▶ Data listing:
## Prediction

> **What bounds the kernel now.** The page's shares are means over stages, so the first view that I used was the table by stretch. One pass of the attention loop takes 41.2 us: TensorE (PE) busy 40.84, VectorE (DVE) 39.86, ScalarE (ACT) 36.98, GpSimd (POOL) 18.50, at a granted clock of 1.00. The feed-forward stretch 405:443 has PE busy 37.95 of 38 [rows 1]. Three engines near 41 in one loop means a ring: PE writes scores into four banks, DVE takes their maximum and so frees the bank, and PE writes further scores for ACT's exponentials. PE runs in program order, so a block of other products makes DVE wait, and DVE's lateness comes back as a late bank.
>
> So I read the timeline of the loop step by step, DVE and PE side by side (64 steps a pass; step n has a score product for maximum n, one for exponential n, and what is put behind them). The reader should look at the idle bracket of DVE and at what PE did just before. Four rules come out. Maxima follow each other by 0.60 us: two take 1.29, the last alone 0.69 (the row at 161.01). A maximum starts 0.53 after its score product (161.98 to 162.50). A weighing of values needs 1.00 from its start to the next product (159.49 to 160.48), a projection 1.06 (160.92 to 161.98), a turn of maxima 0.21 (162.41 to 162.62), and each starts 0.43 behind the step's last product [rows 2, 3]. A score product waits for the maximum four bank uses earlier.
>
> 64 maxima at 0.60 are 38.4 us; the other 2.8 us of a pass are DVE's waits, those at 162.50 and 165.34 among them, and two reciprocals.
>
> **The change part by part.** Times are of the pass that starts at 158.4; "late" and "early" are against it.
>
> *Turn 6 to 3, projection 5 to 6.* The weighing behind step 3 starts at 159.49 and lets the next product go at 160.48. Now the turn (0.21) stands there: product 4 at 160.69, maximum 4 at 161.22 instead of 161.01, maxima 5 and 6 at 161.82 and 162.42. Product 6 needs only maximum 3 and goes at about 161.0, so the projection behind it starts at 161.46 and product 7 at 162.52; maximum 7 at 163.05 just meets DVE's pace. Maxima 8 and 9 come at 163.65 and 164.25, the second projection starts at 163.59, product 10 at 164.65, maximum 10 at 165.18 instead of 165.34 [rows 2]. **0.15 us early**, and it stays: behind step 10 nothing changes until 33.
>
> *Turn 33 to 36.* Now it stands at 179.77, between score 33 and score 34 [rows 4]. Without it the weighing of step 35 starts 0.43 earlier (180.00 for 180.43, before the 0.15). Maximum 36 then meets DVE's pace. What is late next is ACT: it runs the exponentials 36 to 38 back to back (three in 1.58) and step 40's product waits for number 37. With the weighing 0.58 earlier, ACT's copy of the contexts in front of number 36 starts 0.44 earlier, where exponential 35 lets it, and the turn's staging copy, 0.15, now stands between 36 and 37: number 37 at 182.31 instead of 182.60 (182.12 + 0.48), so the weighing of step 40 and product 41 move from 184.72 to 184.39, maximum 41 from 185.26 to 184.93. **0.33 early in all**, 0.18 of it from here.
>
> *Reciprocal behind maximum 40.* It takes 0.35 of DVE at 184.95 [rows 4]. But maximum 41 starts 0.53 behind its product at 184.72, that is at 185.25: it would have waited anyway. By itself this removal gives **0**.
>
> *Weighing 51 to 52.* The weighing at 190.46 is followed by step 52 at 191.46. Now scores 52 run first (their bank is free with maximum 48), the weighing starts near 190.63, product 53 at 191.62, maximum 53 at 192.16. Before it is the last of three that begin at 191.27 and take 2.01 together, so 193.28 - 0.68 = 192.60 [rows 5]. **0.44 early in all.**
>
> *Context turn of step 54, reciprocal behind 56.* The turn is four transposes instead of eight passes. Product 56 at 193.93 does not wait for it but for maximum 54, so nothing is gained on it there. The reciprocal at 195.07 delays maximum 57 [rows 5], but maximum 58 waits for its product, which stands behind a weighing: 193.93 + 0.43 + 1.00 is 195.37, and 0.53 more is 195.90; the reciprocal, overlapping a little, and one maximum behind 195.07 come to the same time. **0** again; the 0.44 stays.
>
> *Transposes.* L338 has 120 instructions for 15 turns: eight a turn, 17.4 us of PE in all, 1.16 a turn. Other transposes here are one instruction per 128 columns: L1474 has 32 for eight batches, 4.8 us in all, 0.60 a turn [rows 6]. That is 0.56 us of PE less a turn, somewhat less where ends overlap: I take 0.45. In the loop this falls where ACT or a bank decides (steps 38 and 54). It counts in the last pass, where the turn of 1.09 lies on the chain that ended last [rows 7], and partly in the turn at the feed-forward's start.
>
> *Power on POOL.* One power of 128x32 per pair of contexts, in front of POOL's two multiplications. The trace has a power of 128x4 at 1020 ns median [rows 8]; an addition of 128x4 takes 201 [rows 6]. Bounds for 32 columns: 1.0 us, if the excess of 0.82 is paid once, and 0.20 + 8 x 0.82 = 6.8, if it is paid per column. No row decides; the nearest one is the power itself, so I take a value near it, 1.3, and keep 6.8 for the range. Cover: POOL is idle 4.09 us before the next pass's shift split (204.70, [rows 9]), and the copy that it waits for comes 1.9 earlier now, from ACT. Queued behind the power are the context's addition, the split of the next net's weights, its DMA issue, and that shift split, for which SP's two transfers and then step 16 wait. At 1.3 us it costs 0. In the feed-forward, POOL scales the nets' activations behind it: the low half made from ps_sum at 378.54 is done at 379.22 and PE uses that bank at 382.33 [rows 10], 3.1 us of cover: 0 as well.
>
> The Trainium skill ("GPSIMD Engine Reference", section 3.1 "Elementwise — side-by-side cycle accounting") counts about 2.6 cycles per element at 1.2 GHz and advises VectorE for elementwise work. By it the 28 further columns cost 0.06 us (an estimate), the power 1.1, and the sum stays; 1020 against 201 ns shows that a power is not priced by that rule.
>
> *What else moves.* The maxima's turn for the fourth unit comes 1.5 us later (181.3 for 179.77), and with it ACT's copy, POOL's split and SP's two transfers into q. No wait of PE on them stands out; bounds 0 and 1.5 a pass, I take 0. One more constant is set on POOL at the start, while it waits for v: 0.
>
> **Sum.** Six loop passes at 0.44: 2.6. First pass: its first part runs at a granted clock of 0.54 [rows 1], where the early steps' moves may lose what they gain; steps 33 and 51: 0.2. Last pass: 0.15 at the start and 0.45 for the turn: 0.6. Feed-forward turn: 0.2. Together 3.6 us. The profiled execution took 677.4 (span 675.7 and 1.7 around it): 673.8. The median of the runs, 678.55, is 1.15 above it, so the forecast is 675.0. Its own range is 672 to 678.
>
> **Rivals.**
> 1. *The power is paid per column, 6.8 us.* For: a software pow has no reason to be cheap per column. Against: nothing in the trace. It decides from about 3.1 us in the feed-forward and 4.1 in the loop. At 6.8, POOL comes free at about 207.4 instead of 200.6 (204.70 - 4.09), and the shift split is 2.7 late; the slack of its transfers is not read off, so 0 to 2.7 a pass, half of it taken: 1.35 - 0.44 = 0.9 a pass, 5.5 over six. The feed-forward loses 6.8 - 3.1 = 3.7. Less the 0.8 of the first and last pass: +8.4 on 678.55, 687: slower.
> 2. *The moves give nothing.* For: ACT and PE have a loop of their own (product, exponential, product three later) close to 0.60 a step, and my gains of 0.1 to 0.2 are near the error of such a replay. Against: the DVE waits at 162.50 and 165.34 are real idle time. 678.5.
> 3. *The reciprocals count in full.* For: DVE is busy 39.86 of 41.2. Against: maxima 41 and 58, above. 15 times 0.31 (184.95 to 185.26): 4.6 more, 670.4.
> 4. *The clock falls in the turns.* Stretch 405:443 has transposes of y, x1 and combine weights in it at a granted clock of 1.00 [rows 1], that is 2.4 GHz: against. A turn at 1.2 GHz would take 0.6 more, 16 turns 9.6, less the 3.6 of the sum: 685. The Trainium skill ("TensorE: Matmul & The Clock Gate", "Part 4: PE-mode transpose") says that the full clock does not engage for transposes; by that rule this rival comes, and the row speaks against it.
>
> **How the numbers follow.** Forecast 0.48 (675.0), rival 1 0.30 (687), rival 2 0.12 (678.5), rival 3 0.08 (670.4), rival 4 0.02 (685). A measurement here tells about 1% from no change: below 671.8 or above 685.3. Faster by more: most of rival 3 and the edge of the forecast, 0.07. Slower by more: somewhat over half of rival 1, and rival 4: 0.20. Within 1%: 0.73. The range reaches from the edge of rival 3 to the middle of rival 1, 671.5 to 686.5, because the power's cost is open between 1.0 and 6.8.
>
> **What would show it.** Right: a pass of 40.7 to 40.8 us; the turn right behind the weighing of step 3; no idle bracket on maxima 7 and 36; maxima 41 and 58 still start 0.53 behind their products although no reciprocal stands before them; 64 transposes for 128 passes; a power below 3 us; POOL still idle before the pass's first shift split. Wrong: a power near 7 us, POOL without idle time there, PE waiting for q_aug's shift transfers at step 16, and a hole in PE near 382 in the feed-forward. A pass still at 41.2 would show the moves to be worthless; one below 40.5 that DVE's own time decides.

▶ What you will do: For this exercise, copy every line of the data that holds "front".

▶ Result of this exercise:
> *Turn 33 to 36.* Now it stands at 179.77, between score 33 and score 34 [rows 4]. Without it the weighing of step 35 starts 0.43 earlier (180.00 for 180.43, before the 0.15). Maximum 36 then meets DVE's pace. What is late next is ACT: it runs the exponentials 36 to 38 back to back (three in 1.58) and step 40's product waits for number 37. With the weighing 0.58 earlier, ACT's copy of the contexts in front of number 36 starts 0.44 earlier, where exponential 35 lets it, and the turn's staging copy, 0.15, now stands between 36 and 37: number 37 at 182.31 instead of 182.60 (182.12 + 0.48), so the weighing of step 40 and product 41 move from 184.72 to 184.39, maximum 41 from 185.26 to 184.93. **0.33 early in all**, 0.18 of it from here.
> *Power on POOL.* One power of 128x32 per pair of contexts, in front of POOL's two multiplications. The trace has a power of 128x4 at 1020 ns median [rows 8]; an addition of 128x4 takes 201 [rows 6]. Bounds for 32 columns: 1.0 us, if the excess of 0.82 is paid once, and 0.20 + 8 x 0.82 = 6.8, if it is paid per column. No row decides; the nearest one is the power itself, so I take a value near it, 1.3, and keep 6.8 for the range. Cover: POOL is idle 4.09 us before the next pass's shift split (204.70, [rows 9]), and the copy that it waits for comes 1.9 earlier now, from ACT. Queued behind the power are the context's addition, the split of the next net's weights, its DMA issue, and that shift split, for which SP's two transfers and then step 16 wait. At 1.3 us it costs 0. In the feed-forward, POOL scales the nets' activations behind it: the low half made from ps_sum at 378.54 is done at 379.22 and PE uses that bank at 382.33 [rows 10], 3.1 us of cover: 0 as well.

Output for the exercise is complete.